### ASSIGNMENT
Among these records, tally each line with the word "HALVES"; the answer is that number alone.

(Data entries)
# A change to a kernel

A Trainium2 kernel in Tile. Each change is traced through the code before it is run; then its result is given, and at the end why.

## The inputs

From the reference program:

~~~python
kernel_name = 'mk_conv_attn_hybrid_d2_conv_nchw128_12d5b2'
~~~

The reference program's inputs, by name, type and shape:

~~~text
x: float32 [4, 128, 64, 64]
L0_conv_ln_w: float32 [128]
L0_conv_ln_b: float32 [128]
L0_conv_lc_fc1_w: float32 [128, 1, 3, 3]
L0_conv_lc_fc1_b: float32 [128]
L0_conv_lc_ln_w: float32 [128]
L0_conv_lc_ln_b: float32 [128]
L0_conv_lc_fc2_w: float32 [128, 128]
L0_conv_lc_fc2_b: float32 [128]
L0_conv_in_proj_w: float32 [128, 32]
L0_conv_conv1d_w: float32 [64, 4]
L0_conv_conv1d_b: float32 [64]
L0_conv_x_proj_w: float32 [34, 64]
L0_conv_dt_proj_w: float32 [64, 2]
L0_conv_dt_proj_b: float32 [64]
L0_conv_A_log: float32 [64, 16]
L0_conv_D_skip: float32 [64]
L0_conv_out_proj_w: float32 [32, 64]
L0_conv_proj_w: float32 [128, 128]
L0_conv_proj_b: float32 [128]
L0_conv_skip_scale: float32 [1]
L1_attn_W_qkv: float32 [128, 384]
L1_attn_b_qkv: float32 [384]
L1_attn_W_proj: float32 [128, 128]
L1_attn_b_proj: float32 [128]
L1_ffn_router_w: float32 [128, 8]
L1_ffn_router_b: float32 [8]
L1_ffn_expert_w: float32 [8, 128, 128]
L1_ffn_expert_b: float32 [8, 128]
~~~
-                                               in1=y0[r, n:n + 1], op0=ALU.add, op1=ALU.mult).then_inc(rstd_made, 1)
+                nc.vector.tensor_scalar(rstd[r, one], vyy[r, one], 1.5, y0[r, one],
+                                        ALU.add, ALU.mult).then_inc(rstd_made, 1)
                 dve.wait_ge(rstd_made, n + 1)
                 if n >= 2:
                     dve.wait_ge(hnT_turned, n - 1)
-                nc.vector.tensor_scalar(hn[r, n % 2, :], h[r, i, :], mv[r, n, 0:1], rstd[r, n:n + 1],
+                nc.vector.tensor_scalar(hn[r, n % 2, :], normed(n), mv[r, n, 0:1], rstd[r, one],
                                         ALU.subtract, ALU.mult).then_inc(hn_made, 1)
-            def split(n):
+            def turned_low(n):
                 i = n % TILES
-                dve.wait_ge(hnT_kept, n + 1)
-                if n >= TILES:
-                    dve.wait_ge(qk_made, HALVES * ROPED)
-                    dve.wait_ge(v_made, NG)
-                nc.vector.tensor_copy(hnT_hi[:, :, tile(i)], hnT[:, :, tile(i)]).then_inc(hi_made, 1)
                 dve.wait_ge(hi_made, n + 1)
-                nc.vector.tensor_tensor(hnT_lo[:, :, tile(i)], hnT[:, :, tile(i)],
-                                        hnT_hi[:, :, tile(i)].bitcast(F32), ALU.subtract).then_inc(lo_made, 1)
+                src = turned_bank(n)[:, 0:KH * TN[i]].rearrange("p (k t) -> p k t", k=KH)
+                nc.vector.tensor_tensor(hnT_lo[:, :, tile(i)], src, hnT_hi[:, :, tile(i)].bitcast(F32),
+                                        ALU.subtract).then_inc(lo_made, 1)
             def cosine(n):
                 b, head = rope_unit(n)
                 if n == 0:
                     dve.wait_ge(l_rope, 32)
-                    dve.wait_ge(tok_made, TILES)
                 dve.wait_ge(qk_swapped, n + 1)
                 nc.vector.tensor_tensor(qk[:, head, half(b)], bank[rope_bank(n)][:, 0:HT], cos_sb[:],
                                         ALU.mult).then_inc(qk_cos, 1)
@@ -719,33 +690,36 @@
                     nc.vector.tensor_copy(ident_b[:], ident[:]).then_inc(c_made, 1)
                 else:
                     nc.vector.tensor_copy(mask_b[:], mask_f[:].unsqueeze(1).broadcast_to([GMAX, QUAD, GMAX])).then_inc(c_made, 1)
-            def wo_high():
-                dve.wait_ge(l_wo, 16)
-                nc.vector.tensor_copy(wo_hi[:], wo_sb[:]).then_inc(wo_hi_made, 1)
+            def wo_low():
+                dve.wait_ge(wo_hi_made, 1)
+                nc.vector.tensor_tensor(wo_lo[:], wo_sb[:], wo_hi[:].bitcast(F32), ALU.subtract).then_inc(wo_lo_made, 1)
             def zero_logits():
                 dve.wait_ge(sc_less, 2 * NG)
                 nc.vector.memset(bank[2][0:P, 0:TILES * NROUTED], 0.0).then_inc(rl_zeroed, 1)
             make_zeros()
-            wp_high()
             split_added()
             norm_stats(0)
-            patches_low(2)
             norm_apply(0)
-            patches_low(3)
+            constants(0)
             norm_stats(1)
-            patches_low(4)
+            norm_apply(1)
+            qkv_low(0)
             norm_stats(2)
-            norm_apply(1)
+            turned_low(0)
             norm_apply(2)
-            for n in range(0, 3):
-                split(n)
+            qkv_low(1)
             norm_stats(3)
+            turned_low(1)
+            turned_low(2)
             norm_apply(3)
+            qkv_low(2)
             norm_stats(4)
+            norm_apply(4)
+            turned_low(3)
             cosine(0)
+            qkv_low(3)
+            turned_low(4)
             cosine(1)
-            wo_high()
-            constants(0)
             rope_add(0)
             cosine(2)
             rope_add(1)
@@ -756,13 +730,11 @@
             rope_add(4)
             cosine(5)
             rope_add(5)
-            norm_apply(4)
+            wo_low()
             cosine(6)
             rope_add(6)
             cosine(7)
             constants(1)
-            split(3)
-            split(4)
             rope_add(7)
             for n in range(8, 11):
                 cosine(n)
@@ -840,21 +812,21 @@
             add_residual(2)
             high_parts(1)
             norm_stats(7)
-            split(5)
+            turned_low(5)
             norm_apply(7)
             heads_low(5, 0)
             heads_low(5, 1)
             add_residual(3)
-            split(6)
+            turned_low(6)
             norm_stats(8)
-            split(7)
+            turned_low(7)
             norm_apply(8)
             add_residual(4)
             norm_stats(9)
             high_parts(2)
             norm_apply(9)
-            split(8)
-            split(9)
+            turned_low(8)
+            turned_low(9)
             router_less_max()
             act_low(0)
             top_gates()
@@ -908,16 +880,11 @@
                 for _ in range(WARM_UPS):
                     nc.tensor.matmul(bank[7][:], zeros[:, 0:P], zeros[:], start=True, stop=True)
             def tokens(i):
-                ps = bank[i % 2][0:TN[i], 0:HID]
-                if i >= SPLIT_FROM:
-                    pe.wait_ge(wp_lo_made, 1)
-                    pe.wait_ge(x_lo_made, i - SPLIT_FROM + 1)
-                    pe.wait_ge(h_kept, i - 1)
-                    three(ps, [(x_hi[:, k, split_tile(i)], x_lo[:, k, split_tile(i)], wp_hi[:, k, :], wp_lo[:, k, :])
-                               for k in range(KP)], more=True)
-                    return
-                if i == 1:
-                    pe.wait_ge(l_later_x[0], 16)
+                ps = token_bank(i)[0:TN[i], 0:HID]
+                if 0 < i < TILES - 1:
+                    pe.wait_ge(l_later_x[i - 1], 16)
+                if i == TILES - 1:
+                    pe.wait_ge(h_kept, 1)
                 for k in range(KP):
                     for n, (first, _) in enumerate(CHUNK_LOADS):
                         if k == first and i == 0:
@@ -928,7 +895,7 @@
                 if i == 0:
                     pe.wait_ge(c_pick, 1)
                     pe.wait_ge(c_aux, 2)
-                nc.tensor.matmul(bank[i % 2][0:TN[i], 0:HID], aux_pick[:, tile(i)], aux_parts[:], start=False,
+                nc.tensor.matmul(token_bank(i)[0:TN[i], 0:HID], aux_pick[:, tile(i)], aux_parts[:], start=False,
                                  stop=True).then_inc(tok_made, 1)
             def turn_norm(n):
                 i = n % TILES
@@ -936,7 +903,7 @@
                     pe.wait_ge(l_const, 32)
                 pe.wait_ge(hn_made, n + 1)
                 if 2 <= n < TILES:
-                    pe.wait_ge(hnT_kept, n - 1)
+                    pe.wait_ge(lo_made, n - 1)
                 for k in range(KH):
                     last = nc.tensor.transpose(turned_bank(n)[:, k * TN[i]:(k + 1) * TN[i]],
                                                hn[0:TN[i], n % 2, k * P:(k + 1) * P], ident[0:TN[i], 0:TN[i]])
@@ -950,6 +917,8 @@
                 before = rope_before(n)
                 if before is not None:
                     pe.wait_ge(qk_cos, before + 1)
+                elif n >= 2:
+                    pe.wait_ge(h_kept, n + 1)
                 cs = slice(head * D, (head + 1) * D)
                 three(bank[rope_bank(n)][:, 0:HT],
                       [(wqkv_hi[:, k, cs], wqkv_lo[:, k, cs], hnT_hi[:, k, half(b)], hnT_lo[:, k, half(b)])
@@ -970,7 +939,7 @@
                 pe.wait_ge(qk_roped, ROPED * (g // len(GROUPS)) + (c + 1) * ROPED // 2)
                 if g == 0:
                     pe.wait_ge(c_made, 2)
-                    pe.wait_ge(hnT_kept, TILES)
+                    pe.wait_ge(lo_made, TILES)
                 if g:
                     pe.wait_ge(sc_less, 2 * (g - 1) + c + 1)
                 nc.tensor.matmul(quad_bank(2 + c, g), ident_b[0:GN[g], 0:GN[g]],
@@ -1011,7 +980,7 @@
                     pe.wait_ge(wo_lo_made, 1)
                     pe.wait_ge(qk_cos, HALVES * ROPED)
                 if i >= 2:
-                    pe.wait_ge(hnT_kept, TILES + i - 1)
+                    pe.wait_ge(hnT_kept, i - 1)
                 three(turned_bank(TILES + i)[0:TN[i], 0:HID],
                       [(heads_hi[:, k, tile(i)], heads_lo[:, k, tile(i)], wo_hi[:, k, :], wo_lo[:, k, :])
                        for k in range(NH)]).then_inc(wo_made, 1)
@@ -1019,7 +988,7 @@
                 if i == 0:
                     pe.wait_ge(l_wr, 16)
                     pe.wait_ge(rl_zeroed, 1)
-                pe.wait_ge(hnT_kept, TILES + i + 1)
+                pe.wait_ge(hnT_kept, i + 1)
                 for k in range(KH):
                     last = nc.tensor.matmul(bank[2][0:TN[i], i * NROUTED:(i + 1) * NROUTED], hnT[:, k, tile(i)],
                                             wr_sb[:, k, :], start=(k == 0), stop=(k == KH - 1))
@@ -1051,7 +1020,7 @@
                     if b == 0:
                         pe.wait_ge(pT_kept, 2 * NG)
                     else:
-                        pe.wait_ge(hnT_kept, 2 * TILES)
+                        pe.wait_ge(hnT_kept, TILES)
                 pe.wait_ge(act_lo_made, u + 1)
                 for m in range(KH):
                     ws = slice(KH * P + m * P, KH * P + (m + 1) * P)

### ANSWER TO THIS PROBLEM
2